Lance supports flexible schema and data evolution (docs). You can add/drop columns, backfill with SQL or Python, rename fields, or change data types without rewriting the whole dataset. In practice this lets you:
  • Introduce fresh metadata (moderation labels, embeddings, quality scores) as new signals become available.
  • Add new columns to existing datasets without re-exporting terabytes of video.
  • Adjust column names or shrink storage (e.g., cast embeddings to float16) while keeping previous snapshots queryable for reproducibility.
import lance
import pyarrow as pa
import numpy as np

# Assumes you ran the export to Lance example above to store a local subset of the data
# ds = lance.dataset("./laion_1m_local")

# 1. Add a schema-only column (data to be added later)
dataset.add_columns(pa.field("moderation_label", pa.string()))

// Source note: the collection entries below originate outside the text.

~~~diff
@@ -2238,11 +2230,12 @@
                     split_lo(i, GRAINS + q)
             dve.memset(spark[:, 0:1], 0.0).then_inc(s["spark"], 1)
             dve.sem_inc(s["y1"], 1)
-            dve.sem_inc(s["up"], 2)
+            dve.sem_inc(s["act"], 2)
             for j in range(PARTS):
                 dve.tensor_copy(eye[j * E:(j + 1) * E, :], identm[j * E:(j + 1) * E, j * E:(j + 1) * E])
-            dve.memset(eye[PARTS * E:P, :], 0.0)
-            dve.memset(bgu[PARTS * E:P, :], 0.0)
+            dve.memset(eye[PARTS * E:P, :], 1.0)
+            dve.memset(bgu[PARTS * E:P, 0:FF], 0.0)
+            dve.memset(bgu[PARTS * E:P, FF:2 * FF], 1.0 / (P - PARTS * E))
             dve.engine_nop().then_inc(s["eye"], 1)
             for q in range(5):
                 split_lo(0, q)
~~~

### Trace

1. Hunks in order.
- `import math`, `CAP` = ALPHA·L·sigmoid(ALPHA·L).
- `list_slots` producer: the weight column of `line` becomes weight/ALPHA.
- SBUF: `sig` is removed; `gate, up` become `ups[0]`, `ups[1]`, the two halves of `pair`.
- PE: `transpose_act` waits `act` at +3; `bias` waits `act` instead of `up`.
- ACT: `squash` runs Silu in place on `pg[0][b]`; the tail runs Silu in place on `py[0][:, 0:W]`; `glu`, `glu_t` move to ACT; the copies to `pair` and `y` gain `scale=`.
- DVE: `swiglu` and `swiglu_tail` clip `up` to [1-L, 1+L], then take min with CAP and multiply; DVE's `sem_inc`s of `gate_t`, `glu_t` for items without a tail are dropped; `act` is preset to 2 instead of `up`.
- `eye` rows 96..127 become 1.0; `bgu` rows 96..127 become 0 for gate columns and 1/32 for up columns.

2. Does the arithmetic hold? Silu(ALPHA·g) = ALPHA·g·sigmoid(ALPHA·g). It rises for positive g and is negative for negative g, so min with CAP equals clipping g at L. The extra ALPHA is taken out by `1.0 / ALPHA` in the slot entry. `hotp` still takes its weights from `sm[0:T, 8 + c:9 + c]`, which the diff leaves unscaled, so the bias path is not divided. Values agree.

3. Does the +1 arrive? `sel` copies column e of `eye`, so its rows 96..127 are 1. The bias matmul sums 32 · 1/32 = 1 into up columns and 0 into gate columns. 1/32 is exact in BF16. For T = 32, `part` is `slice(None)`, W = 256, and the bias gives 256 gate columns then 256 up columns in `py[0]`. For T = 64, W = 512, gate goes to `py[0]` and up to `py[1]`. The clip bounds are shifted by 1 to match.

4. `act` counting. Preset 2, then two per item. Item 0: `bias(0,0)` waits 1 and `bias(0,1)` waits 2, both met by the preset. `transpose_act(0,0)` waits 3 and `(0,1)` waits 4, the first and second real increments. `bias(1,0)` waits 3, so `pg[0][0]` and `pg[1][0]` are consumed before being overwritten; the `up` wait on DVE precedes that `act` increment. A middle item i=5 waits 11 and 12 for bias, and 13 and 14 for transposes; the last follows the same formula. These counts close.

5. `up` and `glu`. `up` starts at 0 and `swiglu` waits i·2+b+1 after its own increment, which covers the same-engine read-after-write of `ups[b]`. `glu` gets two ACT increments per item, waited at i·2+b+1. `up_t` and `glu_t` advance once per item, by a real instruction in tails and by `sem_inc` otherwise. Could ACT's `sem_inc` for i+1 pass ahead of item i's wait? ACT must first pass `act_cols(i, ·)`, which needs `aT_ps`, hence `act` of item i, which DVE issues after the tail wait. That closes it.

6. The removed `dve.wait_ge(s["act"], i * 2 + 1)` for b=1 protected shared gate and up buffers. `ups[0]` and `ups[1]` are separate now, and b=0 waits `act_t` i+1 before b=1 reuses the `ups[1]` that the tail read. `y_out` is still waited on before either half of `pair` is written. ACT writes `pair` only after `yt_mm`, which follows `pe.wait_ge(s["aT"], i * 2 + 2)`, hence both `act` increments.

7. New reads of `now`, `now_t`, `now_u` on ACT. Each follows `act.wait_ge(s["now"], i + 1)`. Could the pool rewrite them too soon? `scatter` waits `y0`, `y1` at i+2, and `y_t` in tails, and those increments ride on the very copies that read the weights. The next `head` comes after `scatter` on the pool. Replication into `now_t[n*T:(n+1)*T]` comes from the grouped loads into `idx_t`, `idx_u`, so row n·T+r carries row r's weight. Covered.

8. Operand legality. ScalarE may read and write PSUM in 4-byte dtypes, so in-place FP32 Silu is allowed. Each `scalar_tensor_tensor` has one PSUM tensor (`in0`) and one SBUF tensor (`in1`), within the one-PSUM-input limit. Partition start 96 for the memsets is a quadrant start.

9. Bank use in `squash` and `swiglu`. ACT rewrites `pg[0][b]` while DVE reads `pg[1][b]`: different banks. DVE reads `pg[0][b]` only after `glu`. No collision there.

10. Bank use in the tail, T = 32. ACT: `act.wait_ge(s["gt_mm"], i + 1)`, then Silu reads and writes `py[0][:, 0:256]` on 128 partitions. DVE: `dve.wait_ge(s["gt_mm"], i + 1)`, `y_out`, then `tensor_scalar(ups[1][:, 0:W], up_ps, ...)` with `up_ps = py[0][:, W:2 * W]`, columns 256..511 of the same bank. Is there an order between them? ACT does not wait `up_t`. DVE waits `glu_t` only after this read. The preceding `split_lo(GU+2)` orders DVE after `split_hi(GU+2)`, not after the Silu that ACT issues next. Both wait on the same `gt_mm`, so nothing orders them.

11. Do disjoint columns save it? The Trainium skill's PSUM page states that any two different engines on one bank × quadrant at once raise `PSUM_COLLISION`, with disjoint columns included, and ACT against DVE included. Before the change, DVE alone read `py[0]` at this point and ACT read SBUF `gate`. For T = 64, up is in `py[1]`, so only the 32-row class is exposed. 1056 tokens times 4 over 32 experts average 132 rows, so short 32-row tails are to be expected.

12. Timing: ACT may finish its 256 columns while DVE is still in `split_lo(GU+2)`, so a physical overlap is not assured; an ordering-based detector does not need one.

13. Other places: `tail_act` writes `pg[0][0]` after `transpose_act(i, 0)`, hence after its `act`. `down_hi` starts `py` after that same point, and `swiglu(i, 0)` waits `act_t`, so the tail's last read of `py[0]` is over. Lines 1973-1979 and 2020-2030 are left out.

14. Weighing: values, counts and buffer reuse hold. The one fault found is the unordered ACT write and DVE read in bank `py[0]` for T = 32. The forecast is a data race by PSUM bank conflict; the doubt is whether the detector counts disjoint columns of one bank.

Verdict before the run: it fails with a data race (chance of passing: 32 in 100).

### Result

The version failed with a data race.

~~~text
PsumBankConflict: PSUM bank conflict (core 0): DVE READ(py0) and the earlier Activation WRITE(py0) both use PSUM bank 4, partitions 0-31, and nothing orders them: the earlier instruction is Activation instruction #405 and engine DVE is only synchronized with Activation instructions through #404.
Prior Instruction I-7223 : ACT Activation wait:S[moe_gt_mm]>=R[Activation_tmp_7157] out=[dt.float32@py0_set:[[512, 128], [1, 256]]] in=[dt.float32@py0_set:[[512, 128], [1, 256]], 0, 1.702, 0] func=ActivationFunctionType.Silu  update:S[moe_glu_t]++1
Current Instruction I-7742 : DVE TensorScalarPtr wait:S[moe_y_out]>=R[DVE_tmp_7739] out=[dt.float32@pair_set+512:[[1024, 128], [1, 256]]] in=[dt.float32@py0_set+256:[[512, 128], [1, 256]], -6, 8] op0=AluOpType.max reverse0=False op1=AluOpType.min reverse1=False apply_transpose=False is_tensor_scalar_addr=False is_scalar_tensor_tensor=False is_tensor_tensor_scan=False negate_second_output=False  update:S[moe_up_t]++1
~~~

# 2. Add a column with data backfill using a SQL expression
dataset.add_columns(
    {
        "moderation_label": "case WHEN \"NSFW\" > 0.5 THEN 'review' ELSE 'ok' END"
    }
)

# 3. Generate rich columns via Python batch UDFs
@lance.batch_udf()
def random_embedding(batch):
    arr = np.random.rand(batch.num_rows, 128).astype("float32")
    return pa.RecordBatch.from_arrays(
        [pa.FixedSizeListArray.from_arrays(arr.ravel(), 128)],
        names=["embedding"],
    )

dataset.add_columns(random_embedding)

# 4. Bring in offline annotations with merge
labels = pa.table({
    "id": pa.array([1, 2, 3]),
    "label": pa.array(["horse", "rabbit", "cat"]),
})
dataset.merge(labels, "id")

# 5. Rename or cast columns as needs change
dataset.alter_columns({"path": "quality_bucket", "name": "quality_tier"})
dataset.alter_columns({"path": "embedding", "data_type": pa.list_(pa.float16(), 128)})
These operations are automatically versioned, so prior experiments can still point to earlier versions while the dataset keeps evolving.

Citation

@article{schuhmann2022laion5b,
  title={LAION-5B: An open large-scale dataset for training next generation image-text models},
  author={Schuhmann, Christoph and others},
  journal={NeurIPS Datasets and Benchmarks Track},
  year={2022}
}

License

Content inherits LAION’s original licensing and safety guidelines. Review LAION policy before downstream use.